▶ _YOUR TASK_
Copy each line from the listing below where the word "written" shows up.

▶ _INPUT FOR THIS TASK_
————

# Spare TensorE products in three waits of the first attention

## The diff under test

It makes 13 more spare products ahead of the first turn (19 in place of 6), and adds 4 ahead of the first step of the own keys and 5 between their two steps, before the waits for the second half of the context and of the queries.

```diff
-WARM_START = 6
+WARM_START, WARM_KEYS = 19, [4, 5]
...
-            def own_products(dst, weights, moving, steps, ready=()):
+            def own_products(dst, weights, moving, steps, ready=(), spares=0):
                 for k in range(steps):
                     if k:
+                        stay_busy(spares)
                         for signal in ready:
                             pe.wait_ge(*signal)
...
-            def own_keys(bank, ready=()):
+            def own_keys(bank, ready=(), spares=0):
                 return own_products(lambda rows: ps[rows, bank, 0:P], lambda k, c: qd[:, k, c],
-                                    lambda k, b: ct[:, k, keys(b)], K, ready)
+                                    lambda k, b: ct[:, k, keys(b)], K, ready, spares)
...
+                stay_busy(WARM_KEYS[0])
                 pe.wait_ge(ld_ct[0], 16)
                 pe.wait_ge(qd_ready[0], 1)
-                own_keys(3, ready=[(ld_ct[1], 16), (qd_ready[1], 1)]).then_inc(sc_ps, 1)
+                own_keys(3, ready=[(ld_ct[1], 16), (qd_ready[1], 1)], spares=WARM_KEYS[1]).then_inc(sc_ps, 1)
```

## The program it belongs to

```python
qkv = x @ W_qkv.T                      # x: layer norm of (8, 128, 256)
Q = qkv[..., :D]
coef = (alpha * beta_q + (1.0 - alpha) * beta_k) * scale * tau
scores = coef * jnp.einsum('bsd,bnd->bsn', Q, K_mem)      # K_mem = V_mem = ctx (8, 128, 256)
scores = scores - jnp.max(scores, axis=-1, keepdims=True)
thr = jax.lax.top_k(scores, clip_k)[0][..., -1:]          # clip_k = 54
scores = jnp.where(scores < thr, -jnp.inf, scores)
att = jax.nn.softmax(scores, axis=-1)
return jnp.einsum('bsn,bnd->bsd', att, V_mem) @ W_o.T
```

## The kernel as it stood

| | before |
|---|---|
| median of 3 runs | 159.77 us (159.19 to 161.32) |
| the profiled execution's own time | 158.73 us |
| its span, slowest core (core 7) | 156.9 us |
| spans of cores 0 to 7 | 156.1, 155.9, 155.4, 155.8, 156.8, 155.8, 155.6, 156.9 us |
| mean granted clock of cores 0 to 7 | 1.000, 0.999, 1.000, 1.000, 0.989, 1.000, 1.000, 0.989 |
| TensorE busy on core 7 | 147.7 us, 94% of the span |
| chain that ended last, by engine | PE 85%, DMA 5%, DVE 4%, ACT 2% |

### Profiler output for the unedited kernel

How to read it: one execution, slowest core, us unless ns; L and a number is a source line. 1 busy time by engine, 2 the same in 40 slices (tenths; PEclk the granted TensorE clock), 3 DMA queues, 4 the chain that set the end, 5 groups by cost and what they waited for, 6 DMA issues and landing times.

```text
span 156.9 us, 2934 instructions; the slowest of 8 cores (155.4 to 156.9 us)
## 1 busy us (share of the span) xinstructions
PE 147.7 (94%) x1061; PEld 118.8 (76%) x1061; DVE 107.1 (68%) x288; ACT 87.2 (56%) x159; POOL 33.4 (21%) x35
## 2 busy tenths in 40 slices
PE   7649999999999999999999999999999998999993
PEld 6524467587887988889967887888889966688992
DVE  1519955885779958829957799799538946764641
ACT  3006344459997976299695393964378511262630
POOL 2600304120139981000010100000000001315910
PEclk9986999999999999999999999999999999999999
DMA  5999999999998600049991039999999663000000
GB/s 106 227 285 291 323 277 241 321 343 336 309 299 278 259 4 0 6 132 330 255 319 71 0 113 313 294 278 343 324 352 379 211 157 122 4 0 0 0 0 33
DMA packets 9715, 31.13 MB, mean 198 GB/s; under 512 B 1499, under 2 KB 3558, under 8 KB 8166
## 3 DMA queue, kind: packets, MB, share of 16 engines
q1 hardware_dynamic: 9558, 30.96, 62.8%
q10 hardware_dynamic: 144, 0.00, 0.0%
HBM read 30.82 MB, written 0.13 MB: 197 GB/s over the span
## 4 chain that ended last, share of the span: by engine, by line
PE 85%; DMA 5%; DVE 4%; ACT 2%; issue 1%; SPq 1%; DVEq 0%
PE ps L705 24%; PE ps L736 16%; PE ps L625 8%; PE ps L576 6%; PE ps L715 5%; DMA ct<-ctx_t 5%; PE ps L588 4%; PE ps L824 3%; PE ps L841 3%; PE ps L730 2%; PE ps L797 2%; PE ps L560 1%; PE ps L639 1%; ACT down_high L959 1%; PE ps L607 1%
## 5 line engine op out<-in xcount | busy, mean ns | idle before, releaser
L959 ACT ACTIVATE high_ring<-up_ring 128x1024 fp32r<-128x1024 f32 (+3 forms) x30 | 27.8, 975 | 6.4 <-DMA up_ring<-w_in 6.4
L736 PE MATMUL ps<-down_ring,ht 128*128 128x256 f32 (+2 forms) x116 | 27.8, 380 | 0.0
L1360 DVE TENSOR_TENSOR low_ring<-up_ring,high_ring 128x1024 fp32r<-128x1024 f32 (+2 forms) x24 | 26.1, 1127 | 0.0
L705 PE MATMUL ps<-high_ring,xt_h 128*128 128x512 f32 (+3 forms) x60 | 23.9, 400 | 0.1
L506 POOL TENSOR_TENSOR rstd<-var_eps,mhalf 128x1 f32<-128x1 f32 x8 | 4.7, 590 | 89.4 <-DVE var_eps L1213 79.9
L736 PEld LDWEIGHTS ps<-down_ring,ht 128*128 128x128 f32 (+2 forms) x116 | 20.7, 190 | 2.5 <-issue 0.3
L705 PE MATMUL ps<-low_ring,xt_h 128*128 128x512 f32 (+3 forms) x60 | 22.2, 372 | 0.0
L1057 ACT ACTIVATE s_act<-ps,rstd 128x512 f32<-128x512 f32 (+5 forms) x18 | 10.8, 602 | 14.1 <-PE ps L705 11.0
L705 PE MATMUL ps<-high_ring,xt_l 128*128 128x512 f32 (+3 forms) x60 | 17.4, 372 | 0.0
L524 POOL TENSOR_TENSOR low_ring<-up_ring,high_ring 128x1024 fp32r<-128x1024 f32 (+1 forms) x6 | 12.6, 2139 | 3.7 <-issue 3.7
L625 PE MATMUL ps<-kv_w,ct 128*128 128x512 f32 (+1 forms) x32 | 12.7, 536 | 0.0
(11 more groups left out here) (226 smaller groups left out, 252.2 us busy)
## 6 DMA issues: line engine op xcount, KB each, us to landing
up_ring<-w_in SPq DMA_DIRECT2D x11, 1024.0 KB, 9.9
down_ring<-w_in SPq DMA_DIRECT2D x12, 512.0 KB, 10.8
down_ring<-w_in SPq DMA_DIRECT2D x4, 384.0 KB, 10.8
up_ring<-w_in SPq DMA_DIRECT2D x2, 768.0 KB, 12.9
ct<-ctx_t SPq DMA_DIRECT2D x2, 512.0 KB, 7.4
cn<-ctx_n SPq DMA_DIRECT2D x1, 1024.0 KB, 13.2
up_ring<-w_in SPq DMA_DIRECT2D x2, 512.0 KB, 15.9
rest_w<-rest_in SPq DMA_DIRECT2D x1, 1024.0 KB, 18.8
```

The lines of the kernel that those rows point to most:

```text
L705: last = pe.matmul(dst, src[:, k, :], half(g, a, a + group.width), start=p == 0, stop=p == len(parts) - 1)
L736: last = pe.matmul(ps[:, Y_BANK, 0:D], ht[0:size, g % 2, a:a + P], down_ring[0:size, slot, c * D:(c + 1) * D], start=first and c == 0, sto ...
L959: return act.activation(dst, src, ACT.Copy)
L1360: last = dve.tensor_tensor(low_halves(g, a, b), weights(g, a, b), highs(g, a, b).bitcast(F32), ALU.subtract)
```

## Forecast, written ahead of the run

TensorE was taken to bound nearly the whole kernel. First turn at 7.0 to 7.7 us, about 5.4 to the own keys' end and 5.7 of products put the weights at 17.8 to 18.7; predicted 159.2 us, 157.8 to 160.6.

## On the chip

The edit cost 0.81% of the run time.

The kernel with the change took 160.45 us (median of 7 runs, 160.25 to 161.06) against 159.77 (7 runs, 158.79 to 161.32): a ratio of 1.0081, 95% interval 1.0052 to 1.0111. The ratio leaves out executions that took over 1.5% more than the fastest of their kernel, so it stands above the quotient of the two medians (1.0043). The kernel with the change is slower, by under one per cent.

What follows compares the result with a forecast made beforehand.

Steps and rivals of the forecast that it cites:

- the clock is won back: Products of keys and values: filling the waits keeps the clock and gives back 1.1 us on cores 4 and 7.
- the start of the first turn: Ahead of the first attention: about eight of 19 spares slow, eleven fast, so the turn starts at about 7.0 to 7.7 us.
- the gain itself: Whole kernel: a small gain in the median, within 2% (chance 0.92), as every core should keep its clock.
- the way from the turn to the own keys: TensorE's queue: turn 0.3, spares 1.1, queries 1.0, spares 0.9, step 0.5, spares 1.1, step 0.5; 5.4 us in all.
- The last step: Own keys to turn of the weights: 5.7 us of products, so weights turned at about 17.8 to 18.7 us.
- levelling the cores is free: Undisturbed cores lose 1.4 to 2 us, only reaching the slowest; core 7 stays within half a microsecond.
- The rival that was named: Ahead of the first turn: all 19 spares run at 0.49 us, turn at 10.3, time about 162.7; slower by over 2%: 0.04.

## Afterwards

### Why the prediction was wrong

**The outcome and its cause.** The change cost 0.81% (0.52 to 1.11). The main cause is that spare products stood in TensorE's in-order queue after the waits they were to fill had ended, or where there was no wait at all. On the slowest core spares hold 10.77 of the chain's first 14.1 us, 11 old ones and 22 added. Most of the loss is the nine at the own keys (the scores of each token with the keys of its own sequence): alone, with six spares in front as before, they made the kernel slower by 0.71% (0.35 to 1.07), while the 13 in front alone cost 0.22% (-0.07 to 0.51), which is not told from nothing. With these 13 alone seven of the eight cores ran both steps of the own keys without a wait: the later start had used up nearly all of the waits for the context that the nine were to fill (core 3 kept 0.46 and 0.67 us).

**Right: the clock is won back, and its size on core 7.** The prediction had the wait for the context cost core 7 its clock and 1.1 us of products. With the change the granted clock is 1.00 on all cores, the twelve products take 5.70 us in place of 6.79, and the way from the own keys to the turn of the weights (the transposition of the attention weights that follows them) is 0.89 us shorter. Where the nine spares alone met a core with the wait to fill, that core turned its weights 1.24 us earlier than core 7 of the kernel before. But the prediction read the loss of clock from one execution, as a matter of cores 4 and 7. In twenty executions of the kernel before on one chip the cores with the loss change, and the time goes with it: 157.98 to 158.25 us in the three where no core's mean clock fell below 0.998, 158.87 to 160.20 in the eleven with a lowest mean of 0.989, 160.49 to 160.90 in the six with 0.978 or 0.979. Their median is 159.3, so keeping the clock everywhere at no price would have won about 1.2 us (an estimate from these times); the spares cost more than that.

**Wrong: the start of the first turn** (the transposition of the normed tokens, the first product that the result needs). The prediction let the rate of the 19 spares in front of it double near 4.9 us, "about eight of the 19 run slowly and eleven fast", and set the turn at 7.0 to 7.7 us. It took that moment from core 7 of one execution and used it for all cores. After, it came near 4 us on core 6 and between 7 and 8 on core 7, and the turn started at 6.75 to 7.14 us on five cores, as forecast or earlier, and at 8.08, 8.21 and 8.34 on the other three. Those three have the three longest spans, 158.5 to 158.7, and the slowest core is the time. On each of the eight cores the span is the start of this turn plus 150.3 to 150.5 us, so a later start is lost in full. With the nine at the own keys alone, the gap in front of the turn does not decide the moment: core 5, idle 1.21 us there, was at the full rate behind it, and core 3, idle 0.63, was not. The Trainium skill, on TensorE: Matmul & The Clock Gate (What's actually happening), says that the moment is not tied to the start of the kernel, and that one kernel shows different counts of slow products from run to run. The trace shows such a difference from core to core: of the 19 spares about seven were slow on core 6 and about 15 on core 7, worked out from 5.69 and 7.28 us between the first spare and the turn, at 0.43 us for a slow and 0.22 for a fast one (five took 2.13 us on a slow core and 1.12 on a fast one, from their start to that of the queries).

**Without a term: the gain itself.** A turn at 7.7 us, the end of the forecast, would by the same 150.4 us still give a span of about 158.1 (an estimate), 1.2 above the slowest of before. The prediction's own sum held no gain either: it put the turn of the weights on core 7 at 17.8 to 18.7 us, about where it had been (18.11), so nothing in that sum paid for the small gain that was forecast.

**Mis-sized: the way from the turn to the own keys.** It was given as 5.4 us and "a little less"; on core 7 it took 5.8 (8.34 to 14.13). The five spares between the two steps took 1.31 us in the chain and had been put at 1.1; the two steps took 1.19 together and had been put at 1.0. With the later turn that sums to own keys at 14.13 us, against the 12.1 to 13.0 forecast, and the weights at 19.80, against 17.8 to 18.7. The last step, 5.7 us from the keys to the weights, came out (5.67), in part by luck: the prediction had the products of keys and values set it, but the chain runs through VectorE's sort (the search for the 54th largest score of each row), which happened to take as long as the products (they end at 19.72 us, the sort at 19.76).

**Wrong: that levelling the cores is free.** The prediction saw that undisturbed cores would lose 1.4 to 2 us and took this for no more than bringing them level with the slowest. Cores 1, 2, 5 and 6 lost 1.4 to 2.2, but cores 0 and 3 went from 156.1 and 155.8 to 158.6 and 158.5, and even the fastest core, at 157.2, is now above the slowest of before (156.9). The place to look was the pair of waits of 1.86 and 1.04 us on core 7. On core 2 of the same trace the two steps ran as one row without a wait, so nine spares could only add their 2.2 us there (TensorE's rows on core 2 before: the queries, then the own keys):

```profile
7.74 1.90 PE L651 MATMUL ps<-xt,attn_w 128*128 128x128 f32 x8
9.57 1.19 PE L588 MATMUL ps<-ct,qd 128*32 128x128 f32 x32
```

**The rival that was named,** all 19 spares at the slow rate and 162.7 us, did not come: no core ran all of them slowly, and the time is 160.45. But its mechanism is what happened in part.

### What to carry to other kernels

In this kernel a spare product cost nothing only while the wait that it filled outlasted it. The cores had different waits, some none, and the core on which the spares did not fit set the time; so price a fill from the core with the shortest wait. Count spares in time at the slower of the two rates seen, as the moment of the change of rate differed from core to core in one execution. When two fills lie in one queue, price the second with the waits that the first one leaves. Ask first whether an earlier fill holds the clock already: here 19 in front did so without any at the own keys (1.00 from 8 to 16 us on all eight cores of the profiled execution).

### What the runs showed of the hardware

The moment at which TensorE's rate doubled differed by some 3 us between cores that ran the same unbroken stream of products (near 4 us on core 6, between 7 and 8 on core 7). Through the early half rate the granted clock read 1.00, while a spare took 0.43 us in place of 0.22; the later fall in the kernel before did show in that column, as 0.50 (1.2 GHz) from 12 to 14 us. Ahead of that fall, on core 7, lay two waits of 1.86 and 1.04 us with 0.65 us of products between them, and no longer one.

————

▶ _EXERCISE OUTPUT_
HBM read 30.82 MB, written 0.13 MB: 197 GB/s over the span
## Forecast, written ahead of the run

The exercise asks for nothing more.